───── Data excerpts

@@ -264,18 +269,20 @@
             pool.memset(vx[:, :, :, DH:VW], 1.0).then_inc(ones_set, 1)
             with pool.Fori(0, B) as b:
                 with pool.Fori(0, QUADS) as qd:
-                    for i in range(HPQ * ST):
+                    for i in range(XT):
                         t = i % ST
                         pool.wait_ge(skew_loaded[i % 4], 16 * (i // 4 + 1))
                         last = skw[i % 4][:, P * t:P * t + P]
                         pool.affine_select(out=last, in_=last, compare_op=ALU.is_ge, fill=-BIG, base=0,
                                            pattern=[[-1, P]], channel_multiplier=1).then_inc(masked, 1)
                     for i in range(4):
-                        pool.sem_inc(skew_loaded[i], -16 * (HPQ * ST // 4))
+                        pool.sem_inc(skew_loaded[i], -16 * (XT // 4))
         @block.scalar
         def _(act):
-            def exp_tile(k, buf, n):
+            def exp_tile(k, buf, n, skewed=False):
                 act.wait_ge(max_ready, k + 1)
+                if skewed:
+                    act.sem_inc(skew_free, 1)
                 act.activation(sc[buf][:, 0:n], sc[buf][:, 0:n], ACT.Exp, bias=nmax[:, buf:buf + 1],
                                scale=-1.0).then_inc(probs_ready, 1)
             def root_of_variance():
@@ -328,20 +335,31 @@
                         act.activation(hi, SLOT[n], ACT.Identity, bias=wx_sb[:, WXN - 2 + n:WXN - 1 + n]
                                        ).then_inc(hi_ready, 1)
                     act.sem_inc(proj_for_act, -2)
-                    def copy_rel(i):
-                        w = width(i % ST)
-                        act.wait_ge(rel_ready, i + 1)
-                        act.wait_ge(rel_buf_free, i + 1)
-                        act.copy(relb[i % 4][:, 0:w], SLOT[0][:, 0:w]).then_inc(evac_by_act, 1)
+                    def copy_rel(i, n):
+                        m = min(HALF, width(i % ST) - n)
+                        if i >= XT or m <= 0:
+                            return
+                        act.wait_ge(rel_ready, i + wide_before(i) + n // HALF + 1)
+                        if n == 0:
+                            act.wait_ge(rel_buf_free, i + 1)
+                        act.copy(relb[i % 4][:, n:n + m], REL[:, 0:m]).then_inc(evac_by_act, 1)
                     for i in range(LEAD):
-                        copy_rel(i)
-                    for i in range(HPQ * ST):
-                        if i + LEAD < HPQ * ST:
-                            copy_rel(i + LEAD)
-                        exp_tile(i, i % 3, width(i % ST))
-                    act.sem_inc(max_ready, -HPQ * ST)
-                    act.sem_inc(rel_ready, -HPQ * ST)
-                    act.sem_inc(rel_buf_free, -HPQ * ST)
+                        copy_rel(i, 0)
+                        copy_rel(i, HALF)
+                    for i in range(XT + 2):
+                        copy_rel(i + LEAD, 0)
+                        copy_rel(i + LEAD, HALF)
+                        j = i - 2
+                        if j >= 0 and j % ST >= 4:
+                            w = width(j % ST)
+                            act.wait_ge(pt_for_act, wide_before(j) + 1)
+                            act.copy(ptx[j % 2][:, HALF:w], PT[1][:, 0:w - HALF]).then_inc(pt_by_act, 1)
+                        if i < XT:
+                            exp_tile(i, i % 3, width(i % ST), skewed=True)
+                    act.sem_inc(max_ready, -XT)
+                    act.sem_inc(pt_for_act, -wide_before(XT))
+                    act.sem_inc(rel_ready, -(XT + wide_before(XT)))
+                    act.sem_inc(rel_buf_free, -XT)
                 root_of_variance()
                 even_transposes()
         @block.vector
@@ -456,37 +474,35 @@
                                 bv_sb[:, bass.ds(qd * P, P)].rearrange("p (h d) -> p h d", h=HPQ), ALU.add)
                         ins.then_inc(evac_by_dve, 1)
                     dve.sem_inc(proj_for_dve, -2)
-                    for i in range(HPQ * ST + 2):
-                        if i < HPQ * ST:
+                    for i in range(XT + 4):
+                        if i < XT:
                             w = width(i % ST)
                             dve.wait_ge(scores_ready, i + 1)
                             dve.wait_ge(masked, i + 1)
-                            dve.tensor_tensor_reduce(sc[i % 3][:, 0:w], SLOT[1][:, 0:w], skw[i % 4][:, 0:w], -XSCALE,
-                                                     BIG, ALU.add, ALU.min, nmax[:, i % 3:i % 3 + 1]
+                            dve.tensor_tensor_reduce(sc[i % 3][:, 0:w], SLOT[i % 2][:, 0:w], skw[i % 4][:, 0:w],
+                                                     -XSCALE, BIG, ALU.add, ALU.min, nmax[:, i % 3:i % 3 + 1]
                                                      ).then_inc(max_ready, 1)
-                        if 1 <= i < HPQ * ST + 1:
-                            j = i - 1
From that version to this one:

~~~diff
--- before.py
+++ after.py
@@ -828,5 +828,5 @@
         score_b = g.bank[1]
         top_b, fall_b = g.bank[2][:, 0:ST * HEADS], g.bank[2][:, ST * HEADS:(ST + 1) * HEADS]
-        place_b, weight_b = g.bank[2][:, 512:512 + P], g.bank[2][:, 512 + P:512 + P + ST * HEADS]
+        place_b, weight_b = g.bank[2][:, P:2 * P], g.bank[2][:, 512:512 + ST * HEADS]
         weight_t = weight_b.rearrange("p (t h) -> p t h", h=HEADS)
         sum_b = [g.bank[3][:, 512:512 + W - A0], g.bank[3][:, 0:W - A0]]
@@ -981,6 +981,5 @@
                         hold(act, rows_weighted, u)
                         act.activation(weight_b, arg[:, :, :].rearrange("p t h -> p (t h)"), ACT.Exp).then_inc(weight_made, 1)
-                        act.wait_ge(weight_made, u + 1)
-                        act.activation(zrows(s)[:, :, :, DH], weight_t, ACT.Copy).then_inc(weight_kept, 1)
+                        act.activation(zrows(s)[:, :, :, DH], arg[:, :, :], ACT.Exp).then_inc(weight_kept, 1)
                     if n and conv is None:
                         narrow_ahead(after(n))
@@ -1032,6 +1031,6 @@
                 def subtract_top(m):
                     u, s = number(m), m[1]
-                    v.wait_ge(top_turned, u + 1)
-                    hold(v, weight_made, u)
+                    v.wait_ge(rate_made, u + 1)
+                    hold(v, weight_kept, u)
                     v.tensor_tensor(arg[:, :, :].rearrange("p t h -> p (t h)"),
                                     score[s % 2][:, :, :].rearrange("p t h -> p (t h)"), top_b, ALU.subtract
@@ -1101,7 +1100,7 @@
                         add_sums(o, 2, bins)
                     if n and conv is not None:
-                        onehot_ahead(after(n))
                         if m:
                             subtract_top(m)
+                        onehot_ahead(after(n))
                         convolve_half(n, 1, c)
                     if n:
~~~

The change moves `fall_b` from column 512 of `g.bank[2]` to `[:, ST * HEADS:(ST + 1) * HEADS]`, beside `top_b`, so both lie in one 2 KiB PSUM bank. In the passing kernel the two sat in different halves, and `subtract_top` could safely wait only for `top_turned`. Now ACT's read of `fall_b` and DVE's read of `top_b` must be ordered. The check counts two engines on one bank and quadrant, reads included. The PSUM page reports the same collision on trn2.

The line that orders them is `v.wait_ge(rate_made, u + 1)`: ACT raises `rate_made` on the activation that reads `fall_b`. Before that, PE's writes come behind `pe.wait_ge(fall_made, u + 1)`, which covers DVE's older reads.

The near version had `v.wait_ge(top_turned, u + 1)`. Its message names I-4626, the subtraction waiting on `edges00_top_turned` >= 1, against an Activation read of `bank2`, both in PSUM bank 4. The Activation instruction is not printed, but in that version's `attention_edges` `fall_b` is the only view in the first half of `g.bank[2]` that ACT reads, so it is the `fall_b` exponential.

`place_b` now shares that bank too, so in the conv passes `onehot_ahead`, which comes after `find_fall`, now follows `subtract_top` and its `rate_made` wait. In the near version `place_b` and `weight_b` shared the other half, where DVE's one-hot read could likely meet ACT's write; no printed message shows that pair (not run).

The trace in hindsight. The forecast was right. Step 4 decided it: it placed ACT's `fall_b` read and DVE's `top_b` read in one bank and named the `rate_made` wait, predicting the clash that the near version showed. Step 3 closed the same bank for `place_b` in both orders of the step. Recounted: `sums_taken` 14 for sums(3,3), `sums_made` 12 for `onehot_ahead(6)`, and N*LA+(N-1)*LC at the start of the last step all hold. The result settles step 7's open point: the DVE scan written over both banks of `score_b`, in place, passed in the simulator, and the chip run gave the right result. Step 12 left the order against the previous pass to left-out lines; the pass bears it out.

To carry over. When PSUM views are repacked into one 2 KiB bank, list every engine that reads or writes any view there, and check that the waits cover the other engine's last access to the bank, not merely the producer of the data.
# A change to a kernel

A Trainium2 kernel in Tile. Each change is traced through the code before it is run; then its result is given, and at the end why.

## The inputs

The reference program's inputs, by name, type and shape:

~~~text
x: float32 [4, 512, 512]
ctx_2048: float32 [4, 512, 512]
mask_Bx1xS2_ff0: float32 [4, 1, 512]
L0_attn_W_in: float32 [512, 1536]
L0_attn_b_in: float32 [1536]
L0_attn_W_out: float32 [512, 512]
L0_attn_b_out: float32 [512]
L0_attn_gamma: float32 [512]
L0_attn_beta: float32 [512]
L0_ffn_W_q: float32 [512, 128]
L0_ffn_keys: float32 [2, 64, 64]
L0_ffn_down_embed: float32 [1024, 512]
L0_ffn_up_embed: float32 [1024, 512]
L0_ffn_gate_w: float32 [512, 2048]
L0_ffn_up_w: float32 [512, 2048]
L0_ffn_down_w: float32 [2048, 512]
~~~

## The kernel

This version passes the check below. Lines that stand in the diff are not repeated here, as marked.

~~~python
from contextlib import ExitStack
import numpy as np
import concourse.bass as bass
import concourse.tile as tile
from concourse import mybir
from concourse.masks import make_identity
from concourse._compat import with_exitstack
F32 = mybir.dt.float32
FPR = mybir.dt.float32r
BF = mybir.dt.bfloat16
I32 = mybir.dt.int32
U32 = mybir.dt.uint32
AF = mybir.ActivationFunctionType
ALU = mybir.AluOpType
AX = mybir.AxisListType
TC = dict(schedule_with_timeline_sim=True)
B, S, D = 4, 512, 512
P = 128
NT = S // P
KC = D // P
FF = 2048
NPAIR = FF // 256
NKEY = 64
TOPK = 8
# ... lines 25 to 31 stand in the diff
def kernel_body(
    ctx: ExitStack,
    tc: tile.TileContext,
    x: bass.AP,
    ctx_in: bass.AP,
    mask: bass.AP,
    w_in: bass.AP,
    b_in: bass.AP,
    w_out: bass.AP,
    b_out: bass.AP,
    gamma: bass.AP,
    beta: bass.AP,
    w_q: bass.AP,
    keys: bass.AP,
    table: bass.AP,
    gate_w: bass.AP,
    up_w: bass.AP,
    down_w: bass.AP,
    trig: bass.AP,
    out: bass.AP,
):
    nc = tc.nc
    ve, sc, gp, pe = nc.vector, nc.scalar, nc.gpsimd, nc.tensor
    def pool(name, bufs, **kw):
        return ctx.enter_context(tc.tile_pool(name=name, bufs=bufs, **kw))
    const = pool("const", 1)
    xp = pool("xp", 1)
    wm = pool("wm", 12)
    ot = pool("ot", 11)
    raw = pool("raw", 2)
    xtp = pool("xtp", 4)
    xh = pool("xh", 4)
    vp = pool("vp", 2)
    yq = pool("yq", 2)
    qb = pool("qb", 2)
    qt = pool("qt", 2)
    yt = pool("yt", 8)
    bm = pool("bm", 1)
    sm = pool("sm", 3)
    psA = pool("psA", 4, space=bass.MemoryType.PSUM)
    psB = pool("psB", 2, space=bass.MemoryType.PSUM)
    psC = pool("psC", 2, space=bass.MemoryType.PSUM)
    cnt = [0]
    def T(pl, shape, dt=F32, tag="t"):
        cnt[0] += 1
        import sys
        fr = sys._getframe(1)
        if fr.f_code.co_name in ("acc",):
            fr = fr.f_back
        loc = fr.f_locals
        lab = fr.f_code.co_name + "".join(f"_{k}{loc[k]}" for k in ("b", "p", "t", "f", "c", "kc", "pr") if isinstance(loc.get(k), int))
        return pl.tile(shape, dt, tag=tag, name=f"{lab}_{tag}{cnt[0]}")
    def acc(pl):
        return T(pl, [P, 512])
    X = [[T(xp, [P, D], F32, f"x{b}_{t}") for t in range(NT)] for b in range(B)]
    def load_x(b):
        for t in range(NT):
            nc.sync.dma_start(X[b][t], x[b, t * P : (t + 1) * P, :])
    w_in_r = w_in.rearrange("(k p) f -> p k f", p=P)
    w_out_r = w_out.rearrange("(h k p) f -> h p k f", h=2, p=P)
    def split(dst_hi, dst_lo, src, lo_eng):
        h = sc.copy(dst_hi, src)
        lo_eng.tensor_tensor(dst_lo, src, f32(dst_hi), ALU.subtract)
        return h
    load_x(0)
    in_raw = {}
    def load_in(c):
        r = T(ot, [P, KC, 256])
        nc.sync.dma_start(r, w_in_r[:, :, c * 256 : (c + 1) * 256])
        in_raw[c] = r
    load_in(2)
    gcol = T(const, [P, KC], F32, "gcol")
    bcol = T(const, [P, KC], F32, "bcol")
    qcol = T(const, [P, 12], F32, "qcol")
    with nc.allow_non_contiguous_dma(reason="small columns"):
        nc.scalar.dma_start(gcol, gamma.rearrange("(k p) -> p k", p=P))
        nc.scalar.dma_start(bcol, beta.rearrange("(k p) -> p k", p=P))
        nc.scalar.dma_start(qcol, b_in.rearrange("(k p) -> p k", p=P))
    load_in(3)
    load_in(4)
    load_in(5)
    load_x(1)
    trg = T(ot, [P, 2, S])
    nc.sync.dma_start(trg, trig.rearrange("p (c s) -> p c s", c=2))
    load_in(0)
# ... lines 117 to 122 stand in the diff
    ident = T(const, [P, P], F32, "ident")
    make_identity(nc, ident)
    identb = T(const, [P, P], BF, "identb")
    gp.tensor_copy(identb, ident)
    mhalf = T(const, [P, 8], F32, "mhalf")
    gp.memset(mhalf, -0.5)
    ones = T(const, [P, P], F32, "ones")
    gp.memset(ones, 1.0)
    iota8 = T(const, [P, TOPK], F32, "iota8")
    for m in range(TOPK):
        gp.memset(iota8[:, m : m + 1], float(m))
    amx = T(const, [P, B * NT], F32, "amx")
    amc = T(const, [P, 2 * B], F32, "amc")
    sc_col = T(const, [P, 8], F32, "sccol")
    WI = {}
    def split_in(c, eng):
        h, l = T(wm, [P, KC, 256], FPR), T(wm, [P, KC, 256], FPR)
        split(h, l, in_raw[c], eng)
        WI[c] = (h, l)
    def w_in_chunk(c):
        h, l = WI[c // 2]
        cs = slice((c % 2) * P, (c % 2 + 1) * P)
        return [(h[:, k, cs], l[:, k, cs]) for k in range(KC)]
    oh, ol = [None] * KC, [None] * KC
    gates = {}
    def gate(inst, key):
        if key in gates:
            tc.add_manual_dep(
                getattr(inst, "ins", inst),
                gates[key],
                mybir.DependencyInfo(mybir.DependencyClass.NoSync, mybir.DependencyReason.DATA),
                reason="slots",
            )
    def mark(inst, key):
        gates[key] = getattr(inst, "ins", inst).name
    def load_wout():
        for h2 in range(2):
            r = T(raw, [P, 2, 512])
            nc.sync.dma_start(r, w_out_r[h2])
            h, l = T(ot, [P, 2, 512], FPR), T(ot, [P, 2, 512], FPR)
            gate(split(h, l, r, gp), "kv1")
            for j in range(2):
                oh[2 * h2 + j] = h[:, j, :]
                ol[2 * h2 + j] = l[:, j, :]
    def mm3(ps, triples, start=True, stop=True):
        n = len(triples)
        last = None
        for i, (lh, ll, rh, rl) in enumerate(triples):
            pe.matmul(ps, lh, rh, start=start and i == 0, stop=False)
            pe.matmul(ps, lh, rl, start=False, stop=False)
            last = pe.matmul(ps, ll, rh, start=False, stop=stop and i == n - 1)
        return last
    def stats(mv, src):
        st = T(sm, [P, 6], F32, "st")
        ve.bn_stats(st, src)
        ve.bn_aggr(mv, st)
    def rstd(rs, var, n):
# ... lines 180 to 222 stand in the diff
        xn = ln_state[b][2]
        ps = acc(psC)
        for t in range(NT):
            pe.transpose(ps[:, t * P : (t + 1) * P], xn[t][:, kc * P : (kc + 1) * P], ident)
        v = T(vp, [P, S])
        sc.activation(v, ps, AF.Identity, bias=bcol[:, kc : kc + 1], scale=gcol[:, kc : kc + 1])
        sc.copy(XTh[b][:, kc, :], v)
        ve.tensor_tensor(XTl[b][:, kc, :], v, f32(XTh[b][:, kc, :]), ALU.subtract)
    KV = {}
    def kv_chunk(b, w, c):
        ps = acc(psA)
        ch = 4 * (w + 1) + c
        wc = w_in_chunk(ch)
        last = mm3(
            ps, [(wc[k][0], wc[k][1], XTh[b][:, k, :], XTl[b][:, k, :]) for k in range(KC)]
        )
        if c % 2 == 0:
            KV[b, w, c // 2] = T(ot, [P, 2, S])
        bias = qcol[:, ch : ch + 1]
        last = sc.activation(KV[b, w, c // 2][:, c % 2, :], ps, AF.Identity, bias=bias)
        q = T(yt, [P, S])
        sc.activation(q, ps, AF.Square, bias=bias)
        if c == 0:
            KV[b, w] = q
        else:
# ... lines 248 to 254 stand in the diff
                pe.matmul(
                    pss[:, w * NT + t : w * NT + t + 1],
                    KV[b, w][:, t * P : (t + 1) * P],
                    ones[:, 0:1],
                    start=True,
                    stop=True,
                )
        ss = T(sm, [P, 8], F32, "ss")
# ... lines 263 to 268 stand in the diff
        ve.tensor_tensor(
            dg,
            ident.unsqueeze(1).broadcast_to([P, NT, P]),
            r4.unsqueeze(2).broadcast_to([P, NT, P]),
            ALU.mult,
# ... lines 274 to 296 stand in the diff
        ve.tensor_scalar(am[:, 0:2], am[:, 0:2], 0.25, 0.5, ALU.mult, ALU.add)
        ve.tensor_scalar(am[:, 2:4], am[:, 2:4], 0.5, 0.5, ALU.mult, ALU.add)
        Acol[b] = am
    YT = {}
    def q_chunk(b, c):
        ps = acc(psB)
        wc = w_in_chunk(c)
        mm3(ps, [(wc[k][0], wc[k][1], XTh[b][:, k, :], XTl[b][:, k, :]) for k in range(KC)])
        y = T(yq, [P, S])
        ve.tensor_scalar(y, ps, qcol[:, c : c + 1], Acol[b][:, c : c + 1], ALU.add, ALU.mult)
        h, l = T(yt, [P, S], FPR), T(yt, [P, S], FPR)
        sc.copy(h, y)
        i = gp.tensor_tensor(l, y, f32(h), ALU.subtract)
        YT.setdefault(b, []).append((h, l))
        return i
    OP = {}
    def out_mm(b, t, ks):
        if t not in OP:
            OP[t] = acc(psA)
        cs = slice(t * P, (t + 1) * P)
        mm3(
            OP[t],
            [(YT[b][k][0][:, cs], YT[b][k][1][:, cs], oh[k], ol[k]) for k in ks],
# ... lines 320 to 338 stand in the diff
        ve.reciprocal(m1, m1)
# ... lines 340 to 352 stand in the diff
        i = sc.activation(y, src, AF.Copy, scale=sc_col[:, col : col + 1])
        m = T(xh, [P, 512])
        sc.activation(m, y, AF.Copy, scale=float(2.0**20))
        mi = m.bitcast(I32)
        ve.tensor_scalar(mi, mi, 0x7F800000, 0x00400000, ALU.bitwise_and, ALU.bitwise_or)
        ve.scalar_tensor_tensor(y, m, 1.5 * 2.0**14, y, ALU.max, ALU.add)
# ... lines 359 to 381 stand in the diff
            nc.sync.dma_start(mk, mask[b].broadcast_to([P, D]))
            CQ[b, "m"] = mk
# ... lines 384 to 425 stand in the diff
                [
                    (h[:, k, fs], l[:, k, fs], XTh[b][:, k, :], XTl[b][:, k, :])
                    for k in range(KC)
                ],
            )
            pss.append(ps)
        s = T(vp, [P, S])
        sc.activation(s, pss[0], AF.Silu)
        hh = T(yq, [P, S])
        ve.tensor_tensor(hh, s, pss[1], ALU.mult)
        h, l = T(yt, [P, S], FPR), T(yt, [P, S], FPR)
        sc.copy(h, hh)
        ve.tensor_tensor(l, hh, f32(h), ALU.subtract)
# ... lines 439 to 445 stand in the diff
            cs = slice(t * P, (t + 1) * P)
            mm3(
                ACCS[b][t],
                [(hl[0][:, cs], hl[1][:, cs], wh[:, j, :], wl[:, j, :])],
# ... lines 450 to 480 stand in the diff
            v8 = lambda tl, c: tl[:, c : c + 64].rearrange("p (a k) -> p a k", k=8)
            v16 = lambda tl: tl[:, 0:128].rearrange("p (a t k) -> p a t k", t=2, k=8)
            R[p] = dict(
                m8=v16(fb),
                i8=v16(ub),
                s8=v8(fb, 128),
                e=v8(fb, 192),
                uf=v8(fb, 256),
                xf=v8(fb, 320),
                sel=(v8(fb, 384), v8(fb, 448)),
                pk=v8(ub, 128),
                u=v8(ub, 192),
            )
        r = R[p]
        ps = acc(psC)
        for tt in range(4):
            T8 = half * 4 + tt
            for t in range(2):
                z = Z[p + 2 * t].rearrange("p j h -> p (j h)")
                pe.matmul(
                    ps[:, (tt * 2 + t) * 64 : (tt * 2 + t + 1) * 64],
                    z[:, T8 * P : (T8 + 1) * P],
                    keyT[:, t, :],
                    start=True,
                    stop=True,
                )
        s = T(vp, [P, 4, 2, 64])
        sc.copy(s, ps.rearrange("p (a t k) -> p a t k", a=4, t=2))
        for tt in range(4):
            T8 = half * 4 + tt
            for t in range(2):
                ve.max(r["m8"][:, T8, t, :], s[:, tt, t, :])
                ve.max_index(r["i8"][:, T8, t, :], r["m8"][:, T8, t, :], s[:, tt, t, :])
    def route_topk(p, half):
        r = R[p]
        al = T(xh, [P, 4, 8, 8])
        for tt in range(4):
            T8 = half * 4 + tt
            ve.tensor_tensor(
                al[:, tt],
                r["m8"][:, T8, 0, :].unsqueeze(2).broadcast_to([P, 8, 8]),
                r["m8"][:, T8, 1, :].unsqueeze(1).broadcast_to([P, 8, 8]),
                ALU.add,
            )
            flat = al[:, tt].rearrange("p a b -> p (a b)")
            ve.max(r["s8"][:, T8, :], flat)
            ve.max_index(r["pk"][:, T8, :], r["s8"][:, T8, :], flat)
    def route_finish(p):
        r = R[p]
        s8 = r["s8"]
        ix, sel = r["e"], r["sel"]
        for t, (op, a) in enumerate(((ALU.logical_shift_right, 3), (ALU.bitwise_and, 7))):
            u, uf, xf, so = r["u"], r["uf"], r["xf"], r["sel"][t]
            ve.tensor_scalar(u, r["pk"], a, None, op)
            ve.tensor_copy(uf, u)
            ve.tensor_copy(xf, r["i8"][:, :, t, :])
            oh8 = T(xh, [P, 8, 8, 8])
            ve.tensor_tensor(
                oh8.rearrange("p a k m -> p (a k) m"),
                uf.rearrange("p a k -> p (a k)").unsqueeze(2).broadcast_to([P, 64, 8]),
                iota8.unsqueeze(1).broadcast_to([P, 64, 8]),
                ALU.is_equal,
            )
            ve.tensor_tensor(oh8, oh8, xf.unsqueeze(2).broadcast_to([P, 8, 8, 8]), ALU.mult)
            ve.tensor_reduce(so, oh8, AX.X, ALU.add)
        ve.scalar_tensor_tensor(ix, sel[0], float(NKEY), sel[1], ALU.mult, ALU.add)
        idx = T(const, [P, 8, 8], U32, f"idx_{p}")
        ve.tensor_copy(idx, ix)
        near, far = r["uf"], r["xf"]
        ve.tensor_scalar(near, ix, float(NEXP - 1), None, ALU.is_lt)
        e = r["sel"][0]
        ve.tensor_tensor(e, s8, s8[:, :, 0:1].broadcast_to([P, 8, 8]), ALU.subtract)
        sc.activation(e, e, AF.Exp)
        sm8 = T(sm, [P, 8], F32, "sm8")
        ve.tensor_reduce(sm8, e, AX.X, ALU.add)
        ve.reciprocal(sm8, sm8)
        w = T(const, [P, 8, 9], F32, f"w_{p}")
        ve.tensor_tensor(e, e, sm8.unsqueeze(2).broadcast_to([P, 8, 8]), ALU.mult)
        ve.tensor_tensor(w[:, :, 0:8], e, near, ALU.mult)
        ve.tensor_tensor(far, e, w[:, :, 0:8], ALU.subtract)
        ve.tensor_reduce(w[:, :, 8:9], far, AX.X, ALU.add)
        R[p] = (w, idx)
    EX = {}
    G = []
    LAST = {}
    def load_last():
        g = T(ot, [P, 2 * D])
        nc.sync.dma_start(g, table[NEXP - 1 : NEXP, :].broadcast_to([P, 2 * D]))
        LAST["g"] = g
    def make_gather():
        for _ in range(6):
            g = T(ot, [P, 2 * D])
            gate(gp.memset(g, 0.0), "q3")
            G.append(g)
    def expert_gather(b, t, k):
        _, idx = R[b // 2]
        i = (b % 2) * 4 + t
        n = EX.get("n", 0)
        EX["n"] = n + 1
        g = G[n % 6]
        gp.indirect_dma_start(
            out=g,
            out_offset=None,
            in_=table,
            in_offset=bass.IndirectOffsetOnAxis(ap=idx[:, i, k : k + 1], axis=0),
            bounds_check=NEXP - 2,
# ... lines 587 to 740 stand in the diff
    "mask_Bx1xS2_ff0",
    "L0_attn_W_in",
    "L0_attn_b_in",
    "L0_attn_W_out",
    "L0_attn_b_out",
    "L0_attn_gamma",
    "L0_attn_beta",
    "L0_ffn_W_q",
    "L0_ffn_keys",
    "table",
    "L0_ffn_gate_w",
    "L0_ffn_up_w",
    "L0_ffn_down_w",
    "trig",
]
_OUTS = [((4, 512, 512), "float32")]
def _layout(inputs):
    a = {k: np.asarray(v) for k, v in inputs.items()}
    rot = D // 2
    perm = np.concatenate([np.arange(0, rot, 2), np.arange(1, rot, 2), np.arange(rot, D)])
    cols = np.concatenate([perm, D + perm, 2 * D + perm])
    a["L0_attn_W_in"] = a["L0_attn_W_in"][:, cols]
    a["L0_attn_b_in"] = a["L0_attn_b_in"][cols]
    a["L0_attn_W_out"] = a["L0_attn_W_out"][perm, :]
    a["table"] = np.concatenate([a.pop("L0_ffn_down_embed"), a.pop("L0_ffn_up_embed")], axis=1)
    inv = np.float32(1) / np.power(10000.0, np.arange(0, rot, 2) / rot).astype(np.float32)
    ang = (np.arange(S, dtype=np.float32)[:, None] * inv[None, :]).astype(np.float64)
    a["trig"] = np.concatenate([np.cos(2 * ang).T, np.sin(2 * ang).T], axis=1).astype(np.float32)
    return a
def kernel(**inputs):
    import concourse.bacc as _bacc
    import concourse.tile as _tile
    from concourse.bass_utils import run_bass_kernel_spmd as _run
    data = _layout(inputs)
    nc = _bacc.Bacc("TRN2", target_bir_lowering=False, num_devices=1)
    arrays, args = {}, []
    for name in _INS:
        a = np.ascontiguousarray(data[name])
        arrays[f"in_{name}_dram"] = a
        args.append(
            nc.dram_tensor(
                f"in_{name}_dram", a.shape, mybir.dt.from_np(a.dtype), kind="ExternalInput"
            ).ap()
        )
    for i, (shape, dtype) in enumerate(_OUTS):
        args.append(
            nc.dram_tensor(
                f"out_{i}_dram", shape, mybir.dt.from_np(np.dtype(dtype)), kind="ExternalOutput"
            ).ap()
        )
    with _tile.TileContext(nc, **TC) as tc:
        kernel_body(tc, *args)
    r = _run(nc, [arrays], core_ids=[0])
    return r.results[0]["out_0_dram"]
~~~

──────────

Your assignment:
Copy out the entries exactly. Begin at the first line and end with the line that has "pool.wait_ge(skew_loaded[i % 4], 16".

Your response:
@@ -264,18 +269,20 @@
             pool.memset(vx[:, :, :, DH:VW], 1.0).then_inc(ones_set, 1)
             with pool.Fori(0, B) as b:
                 with pool.Fori(0, QUADS) as qd:
-                    for i in range(HPQ * ST):
+                    for i in range(XT):
                         t = i % ST
                         pool.wait_ge(skew_loaded[i % 4], 16 * (i // 4 + 1))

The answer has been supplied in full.